Enzo Mari e la forma del designer
                                Se i server di Pinterest non fossero robusti ed efficienti oggi correrebbero il rischio di ‘crashare’ alla prima ricerca su Enzo Mari, tanto è vasto e di valore il suo lascito, per il quale nessuna catalogazione iconografica sarà mai abbastanza esaustiva.
E, ora che non c’è più, alla sua leggendaria, e solo talvolta apocrifa, ruvidità sopravvivono immagini, oggetti, teorie, filosofie, prese di posizione alle quali non si potrà più fare orecchie da mercante.
Non la mandava a dire, Mari. Ad esempio, definì Koolhaas un vetrinista pronografico; il design, l’architettura, la civiltà occidentale, morti, tutti. Preferiva il terrorismo: “la gente pensa che sia una cosa brutta, ma se ci pensassero meglio, si renderebbero conto che in fondo non è poi così male, serve a cambiare le cose”.
Fare le cose secondo Enzo Mari
Uno dei luoghi comuni, o – se vogliamo – uno dei principi ricorrenti nel design contemporaneo, è fornire ai prodotti il carattere che quelli a corto di inventiva (non solo lessicale) definiscono “matericità”.
Per Mari, prono al mantra “la forma è tutto”, il design (pur morto, come poche righe fa) consisteva nel creare appunto forme. Ed era decisamente bravo in questo.
Che si tratti di una sedia, un tavolo, un bicchiere, un vaso, una teiera o un tagliacarte, ogni oggetto veniva ridotto nella forma più semplice possibile, ma perfettamente proporzionato e dettagliato.

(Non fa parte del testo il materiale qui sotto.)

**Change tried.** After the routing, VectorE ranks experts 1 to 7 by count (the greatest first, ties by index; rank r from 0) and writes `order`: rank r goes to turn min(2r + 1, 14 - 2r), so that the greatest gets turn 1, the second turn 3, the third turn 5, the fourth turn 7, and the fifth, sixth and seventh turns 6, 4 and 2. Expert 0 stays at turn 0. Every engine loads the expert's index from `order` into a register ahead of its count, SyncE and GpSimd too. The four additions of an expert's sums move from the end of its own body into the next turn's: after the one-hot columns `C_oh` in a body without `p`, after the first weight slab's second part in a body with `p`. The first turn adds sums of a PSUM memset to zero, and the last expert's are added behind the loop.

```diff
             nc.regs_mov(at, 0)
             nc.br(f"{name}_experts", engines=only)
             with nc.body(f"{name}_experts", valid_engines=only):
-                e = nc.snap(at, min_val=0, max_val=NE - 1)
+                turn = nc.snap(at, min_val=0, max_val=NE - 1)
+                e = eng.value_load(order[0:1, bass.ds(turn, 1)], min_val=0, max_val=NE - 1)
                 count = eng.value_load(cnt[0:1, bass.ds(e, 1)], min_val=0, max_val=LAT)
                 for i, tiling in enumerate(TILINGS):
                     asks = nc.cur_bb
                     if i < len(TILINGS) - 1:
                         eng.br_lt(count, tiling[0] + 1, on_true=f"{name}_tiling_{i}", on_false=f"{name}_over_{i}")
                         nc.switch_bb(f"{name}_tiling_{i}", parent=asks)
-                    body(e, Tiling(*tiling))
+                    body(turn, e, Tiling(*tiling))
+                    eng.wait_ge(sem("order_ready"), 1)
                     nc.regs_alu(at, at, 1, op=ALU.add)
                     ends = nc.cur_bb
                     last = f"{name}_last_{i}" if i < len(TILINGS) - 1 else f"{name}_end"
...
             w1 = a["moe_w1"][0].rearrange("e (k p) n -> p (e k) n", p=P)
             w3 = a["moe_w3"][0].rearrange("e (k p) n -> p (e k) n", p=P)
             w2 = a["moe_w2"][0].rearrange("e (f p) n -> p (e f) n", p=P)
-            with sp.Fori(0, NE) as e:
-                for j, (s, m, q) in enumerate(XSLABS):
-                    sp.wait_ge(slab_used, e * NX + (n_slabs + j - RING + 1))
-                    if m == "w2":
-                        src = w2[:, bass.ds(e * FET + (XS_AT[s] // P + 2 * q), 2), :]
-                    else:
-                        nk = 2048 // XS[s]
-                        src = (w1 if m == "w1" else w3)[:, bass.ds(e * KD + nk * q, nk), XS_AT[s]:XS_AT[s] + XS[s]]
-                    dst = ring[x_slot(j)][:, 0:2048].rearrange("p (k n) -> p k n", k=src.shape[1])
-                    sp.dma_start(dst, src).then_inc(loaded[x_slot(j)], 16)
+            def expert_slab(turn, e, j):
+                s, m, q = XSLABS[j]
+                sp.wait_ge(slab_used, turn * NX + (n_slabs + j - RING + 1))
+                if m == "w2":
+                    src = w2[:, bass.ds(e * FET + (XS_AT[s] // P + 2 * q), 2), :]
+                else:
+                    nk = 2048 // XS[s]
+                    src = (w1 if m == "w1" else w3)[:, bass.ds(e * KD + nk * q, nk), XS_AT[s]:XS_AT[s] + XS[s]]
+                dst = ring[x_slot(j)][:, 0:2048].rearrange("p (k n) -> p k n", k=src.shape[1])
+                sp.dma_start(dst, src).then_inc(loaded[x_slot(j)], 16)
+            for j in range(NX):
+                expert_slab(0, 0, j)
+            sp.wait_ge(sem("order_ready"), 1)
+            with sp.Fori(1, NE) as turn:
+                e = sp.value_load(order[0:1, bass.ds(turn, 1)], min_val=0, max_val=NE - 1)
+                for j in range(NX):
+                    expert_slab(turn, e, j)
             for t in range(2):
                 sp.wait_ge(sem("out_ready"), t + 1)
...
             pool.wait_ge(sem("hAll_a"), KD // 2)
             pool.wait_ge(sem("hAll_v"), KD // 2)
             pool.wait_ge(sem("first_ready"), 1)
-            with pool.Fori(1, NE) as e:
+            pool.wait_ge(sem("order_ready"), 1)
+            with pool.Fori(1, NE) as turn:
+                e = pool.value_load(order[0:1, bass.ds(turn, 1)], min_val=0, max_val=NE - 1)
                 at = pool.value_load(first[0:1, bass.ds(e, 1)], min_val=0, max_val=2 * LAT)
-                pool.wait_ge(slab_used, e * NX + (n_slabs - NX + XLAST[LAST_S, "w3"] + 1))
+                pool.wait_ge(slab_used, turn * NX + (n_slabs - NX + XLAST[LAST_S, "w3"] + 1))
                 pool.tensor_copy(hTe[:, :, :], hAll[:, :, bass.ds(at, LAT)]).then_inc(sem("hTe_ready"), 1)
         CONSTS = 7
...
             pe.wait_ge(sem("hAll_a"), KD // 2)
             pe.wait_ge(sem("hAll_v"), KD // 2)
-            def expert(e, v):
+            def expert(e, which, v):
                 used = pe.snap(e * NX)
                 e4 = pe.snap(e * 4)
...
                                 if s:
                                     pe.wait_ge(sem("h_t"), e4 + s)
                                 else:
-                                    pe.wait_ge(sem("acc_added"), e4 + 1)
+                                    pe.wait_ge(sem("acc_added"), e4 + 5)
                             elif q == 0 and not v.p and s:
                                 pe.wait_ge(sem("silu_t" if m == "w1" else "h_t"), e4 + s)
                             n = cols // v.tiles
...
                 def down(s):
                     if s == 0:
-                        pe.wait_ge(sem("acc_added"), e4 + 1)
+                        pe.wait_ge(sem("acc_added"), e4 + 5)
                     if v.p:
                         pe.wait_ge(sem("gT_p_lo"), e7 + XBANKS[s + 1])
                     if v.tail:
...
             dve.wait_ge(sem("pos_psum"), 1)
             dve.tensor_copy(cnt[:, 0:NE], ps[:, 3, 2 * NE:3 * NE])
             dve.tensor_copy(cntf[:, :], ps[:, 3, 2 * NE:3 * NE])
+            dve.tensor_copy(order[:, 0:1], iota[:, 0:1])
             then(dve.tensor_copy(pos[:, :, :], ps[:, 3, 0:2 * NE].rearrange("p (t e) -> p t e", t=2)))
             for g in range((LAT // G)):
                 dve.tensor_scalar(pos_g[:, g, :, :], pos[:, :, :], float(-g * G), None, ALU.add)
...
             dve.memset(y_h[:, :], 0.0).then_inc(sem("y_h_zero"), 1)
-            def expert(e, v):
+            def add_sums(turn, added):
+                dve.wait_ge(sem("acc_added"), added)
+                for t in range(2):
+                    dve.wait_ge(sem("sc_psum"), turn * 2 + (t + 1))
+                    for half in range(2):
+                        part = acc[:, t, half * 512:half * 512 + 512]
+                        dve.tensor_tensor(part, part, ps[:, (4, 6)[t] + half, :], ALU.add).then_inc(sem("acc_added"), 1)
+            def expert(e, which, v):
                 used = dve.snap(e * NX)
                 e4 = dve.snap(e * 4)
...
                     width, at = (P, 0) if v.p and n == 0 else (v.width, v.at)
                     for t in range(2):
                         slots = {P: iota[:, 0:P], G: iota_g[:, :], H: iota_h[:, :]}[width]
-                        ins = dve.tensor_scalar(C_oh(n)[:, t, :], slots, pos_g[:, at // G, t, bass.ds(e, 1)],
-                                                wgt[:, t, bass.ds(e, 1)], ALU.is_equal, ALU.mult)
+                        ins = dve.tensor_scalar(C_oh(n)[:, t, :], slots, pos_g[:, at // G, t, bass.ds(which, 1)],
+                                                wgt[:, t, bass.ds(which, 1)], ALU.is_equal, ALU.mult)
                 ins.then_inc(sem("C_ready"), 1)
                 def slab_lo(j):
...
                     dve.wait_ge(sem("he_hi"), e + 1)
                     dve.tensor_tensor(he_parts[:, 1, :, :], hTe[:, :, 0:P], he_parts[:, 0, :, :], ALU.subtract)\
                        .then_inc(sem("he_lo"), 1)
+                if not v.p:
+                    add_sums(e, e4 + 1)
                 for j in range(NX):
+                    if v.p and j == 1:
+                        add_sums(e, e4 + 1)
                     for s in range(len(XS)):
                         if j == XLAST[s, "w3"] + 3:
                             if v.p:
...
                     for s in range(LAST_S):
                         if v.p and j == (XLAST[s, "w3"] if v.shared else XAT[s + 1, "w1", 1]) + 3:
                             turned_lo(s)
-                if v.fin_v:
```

E il bello è che nel suo caso davvero il design è tattile, al punto da desiderare di prendere ogni oggetto e usarlo, piuttosto che guardarlo semplicemente.
Designer e operai
Enzo Mari non voleva accontentare i clienti, o chi si trovava ad aver a che fare con i suoi oggetti, i suoi progetti: lui voleva soddisfare gli operai che realizzano i prodotti.
Cercava di promuovere il concetto di manifattura, per la quale è imprescindibile una cultura del lavoro, costruita sul lungo apprendistato, per infine “pensare con le mani” per poter essere liberi da condizionamenti magari ereditati inconsapevolmente.
In questa sua visione metà bolscevica metà innovativo-elitaria, i designer dovrebbero avere la responsabilità di liberare i lavoratori dalla fatica di ciò che chiamava “lavoro alienato”, creando prodotti stimolanti da realizzare, avere il potere della trasformazione.
Le contraddizioni della tecnologia
Pur nella loro apparente a-sincronicità le teorie pseudo-marxiste di Mari si rinforzano e si rivelano quanto mai adatte alla contemporaneità quando si vira, ad esempio, sulla “sfida schiacciante nel design” di prodotti tecnologici come laptop e telefoni cellulari, il cui aspetto non ha alcuna relazione con le loro molteplici funzioni.
In un’intervista rilasciata dopo aver vinto il Compasso d’oro alla carriera nel 2011, picchiò ancora sul chiodo (in tutti e venticinque i modi che conosceva) per ribadire che la tecnologia “al giorno d’oggi semplifica la conoscenza, e invece andrebbe approfondita. Il cervello è il computer più potente della galassia, e la mano è lo strumento perfetto per dare forma alle cose. Non si possono sostituire con strumenti tecnologici limitati e vincolati, che devono rimanere ciò per cui sono stati concepiti: aiuti pratici”.
Eppure, se solo fosse stato meno tetragono nei suoi confronti (e chissà se lo era davvero), oggi nell’epoca della comunicazione X.0 e dell’esasperata innovazione digitale, molti potrebbero seguire più attentamente le sue teorie, dal rigore creativo.
Soprattutto in linea con i temi tanto caldi e dibattuti, come sostenibilità e riciclo, “perché servono meno oggetti, e quelli da mettere in produzione devono essere buoni, utili e durevoli al servizio di una nuova società. È ora di dire basta a quelle cose che sono in linea con le prospettive di mercato. Serve più onestà nel progettare e più consapevolezza”.